Predator Press Declares Self “Official Website of Atlantis”

Predator Press

[LOBO]

Well why not? We’re just as qualified as any of those other jerks.

-Predator Press has just as long a history of not proving things as anyone: I’ve been questioning the Legend of Bigfoot, the female orgasm, and the existence of Canada since this blog's virtual inception.

Cryptic, vague references to the lost city of Atlantis go back dozens of years -before many of us were even born. The philosopher Plato waxed on and on and on about it. But like everyone else in history Plato is now dead too, and as a consequence of not getting himself on television we no longer have any records of his teachings, nor any idea what he was talking about.

There's a lot of possibilties if you think about it. It might have been Plato's crafty way to trick Diogenes into taking a bath every once in a while. "Here," Plato might say to Diogenes. "Take this bar of soap as an offering, and they might let you drive a flying car!" Or maybe Plato was just really, really drunk.

Many scientists often concur that Atlantis is now in Las Vegas masquerading as a casino -but many scientists also do not agree with this too: this all remains to be decided by careful application of something called the “Scientific Method.” While not familiar with said “Scientific Method” per se, I’m almost certainly going to Pay-Per-View the event; how often do you see guys in lab coats beating each other with tire irons and gigantic robots in pursuit of The Truth?*

Man, science is cool.

In conclusion, I submit that nobody has provided more proof of the existence of Atlantis than we have in this post -thus Predator Press is most deserving of the coveted “Official Website of Atlantis” title.

Eh, plus whatever royalties and recognition that should come with this mammoth and expensive undertaking.


*It seems only fair to warn you, Predator Press scienticians have had a giant robot -well suited for obliterating other so-called “theories” in a spray of blood and bone- in production since 2008.

It even has cup holders now.


Sunday

Deadline

Predator Press

[LOBO]

If you sit in the emergency room long enough, gravity sort of takes over. Your shoulders roll forward and your chest caves in, and you just stare at the creepy patterns in the linoleum.

But this is both tedious and expensive, so I busy myself inspecting the room. There's is an ominous drop of dried blood on the floor near the corner. This must be the room where they do the squirty Freddy Krueger stuff ...

“Have you notified the respiratory specialist?” I ask, pointing to the checklist on the wall.

The orderly sighs. “That list is for gunshot wounds. Now would you please lay down?”

“Huh,” I says. “So a lot of people have died in this bed?”

“Not recently,” he replies without conviction. “Are you here by yourself?”

This is hospital-speak for, ’Are you driving? We can’t give you painkillers if you are driving ...’

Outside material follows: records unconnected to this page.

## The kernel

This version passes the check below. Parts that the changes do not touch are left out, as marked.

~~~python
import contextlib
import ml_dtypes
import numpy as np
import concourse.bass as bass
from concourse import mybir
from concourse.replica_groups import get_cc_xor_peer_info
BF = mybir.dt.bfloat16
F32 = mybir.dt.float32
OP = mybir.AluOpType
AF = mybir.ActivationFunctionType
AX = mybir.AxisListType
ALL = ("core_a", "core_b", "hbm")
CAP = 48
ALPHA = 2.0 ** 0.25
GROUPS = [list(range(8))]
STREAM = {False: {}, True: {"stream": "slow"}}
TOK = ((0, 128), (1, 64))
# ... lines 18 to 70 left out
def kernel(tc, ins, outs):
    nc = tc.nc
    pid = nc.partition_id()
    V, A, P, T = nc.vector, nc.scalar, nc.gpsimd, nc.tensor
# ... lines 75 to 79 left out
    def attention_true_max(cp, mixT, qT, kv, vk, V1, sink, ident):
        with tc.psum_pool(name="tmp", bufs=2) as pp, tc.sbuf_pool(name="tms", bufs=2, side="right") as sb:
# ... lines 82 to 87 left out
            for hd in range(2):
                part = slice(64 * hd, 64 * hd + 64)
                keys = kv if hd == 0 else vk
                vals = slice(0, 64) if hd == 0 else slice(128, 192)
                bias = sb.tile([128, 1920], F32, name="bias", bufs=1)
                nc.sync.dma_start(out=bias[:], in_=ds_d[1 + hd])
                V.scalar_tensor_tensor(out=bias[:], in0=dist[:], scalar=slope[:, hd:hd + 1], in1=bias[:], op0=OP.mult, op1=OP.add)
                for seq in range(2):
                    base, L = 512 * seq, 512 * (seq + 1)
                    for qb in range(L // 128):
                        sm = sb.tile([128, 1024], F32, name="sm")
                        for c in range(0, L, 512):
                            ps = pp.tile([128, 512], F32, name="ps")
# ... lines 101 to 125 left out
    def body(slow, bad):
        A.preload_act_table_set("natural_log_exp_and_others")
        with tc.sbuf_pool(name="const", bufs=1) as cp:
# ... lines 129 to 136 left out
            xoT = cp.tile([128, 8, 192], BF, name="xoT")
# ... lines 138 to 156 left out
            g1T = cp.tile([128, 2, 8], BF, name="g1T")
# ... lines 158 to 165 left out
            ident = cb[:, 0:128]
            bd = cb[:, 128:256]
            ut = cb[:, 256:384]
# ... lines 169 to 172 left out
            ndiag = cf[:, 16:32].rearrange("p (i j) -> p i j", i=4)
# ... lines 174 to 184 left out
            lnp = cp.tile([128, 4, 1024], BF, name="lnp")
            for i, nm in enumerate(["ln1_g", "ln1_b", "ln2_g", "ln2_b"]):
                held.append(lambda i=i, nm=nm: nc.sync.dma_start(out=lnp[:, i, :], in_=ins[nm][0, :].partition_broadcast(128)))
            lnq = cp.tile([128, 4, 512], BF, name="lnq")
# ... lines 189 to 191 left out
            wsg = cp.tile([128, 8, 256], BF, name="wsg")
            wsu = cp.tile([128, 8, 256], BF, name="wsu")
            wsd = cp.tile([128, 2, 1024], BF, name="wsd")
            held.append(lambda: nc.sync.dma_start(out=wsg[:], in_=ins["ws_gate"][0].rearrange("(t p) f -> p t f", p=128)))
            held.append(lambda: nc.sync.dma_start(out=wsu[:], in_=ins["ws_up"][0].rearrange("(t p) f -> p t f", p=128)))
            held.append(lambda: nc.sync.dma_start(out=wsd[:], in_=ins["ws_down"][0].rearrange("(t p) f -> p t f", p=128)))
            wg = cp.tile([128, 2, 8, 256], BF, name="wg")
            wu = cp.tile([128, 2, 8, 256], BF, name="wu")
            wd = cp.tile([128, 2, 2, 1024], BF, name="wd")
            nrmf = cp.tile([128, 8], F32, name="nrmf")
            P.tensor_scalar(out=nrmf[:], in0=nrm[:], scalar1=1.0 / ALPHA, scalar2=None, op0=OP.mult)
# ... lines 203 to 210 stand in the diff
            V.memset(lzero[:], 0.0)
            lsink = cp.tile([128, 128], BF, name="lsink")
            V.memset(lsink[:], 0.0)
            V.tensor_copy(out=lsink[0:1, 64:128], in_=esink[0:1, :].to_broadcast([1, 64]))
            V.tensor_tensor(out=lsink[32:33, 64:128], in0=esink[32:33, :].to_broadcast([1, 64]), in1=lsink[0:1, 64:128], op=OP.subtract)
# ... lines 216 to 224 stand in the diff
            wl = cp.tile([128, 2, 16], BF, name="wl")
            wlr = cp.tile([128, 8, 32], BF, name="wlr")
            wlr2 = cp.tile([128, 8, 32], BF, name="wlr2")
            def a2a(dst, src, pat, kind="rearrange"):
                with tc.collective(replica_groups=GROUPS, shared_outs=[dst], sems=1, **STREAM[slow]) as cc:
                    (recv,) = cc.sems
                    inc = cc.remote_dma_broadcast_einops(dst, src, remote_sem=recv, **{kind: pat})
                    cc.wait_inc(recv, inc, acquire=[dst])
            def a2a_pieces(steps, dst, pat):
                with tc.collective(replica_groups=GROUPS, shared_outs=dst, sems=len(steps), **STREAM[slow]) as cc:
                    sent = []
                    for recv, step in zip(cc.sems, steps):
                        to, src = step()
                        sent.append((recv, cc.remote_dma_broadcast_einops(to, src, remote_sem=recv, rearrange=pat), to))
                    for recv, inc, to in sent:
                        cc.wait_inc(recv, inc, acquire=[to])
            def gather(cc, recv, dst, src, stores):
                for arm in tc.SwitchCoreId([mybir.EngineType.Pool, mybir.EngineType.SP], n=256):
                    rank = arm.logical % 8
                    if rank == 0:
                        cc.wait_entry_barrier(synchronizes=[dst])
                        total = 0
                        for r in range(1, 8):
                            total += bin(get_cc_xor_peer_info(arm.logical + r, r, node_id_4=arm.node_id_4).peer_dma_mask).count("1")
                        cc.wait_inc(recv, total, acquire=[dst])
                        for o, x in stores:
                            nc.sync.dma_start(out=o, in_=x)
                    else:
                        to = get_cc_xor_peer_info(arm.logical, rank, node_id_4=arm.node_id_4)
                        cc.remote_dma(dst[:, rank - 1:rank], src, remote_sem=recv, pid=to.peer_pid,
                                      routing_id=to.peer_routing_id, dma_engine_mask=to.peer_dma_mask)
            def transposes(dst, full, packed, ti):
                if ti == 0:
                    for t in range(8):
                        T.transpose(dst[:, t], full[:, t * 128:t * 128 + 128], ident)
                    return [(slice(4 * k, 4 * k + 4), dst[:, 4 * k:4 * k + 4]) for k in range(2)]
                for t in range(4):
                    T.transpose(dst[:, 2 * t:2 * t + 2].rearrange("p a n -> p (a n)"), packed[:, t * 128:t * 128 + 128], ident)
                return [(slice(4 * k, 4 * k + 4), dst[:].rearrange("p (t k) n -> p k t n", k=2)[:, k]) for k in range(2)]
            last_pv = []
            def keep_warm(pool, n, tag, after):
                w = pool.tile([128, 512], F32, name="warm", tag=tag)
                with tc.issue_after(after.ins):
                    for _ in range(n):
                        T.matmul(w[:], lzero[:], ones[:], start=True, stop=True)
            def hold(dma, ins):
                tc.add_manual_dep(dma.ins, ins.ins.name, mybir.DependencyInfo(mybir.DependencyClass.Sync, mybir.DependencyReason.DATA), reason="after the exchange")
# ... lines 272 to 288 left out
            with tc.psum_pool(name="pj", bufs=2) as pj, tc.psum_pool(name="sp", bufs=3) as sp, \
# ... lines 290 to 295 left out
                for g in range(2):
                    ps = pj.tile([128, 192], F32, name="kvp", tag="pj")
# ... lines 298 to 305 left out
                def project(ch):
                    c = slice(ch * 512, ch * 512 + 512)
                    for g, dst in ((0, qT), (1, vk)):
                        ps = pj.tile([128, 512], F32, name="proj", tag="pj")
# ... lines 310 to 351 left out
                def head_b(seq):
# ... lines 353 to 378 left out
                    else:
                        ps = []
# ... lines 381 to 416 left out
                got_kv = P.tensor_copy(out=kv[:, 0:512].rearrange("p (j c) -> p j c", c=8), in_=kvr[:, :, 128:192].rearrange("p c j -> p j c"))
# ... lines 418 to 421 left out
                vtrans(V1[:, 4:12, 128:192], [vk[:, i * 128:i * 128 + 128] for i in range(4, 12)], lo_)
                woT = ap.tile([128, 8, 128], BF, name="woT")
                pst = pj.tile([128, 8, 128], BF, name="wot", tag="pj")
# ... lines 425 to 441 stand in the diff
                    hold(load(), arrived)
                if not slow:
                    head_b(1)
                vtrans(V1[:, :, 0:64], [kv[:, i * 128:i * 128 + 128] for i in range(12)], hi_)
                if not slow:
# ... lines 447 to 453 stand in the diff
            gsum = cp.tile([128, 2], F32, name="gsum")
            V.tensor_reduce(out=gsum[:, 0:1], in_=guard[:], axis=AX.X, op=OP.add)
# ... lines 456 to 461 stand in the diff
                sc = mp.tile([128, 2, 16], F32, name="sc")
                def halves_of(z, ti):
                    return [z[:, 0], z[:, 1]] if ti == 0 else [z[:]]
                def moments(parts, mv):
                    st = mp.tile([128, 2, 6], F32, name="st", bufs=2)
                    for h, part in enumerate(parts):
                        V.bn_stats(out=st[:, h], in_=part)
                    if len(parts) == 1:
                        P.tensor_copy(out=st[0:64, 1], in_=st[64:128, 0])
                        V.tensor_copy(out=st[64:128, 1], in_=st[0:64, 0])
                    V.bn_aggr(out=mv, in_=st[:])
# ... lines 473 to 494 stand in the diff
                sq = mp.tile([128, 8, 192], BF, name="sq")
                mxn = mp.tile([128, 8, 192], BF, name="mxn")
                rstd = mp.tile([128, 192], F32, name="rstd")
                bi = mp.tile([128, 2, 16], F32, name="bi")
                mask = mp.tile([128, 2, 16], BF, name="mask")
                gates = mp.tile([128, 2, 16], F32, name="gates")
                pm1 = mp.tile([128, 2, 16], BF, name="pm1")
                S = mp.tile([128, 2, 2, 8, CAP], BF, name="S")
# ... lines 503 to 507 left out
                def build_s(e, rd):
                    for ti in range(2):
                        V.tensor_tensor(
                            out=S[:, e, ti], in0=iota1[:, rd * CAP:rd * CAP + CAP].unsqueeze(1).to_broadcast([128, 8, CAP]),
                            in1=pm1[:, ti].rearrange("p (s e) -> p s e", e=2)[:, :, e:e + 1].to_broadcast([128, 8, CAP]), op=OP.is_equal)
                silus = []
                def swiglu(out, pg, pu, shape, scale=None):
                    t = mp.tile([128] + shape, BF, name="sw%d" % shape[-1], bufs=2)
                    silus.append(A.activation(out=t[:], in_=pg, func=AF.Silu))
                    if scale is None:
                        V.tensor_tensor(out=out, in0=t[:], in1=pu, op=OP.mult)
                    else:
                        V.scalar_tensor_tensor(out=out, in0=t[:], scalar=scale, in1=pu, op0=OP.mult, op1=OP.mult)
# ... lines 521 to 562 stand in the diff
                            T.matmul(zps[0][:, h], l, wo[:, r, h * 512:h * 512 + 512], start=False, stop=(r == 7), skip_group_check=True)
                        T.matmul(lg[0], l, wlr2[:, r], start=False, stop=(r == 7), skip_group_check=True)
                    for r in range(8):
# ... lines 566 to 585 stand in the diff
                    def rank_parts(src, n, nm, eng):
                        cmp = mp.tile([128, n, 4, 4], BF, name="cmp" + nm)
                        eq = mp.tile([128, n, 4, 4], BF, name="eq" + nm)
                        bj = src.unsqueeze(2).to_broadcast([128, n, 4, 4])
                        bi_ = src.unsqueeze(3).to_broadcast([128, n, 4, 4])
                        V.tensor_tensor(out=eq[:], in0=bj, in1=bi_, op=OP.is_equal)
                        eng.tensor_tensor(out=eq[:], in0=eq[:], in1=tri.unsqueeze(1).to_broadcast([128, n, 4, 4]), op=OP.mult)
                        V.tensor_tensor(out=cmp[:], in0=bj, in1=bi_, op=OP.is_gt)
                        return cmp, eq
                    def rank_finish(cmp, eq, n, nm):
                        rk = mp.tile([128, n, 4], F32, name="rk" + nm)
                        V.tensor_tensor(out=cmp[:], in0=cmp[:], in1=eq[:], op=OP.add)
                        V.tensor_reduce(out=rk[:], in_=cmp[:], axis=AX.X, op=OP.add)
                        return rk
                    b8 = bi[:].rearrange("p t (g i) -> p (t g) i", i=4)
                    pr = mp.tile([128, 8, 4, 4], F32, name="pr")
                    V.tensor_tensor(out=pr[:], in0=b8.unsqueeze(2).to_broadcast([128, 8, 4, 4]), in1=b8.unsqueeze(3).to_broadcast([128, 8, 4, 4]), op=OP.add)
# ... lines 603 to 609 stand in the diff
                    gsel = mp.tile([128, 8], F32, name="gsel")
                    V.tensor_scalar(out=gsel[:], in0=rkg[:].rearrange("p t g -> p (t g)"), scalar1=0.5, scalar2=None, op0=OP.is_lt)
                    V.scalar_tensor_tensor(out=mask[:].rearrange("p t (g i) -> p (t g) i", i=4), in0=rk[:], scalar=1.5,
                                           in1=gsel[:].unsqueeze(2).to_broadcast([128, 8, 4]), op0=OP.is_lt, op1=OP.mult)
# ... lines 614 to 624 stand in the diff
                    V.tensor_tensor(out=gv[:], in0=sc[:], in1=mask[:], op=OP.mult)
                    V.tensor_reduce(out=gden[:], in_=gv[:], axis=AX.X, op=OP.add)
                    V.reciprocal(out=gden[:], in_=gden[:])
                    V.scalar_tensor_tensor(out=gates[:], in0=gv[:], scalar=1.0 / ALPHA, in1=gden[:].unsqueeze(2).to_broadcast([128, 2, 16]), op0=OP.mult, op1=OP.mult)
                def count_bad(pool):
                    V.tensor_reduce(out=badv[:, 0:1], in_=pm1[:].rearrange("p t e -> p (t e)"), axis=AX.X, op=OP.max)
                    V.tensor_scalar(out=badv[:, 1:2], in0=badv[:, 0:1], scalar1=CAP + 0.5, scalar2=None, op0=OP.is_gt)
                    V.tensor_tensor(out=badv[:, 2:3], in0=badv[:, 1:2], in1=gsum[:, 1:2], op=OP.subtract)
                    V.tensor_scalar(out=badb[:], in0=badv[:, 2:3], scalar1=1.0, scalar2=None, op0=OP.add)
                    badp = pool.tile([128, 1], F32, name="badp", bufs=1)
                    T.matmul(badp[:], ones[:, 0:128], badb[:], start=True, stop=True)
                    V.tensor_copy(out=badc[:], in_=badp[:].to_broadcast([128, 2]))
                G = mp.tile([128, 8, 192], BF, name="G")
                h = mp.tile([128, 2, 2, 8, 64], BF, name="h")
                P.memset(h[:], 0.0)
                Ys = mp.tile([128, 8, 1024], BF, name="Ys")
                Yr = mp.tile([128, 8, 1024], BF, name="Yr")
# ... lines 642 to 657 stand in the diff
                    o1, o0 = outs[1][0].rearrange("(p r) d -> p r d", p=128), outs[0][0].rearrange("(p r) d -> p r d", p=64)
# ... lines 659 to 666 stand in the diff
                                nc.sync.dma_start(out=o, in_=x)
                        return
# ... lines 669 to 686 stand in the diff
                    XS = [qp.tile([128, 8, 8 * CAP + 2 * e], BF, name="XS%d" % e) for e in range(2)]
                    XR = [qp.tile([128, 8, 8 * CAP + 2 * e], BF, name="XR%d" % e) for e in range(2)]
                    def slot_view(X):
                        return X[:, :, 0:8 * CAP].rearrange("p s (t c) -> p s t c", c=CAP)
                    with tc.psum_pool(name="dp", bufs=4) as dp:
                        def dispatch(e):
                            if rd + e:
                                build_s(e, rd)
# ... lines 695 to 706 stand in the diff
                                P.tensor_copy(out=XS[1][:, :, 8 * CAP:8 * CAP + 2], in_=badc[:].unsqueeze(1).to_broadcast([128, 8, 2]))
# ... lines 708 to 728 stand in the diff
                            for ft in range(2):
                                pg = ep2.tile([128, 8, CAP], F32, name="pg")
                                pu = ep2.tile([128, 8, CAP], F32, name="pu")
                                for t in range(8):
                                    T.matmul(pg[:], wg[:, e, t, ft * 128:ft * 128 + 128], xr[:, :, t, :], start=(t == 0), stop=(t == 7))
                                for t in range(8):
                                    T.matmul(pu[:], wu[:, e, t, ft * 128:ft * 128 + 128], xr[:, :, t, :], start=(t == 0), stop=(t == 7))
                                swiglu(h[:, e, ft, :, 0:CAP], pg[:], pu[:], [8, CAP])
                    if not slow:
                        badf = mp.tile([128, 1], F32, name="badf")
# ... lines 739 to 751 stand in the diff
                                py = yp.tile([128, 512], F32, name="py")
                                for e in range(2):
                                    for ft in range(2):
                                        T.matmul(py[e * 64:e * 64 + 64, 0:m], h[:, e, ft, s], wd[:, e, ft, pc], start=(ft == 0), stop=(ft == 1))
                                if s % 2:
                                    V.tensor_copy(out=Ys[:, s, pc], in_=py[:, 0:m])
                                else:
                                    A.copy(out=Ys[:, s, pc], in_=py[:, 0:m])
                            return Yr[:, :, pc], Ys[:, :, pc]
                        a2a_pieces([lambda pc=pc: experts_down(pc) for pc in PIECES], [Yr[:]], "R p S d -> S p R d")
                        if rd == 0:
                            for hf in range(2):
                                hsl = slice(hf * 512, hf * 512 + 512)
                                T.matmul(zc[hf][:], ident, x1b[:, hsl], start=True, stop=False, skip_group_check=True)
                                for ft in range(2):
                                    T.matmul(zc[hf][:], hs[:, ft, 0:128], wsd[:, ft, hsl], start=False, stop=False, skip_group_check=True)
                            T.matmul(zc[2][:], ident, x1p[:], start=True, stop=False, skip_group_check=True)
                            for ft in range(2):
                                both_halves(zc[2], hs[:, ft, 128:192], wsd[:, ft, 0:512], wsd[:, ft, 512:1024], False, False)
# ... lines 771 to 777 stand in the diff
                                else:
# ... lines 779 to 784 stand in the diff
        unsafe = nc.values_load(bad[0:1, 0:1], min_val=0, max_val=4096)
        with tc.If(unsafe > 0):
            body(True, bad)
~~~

“My wife is in the waiting room,” I says in a well-practiced lie ... Terri is a very busy person.

An exasperated nurse pulls the curtain back, and I’m immediately embarrassed by my backless hospital gown.

“Sir your wife is on the phone,” she explains.

I don’t do chagrin.

“Why would she call me from the waiting room?” I bluff. “There must be some mistake.”

“No, it's her,” says the nurse. “I recognize you from the orientation videos.”

Shit.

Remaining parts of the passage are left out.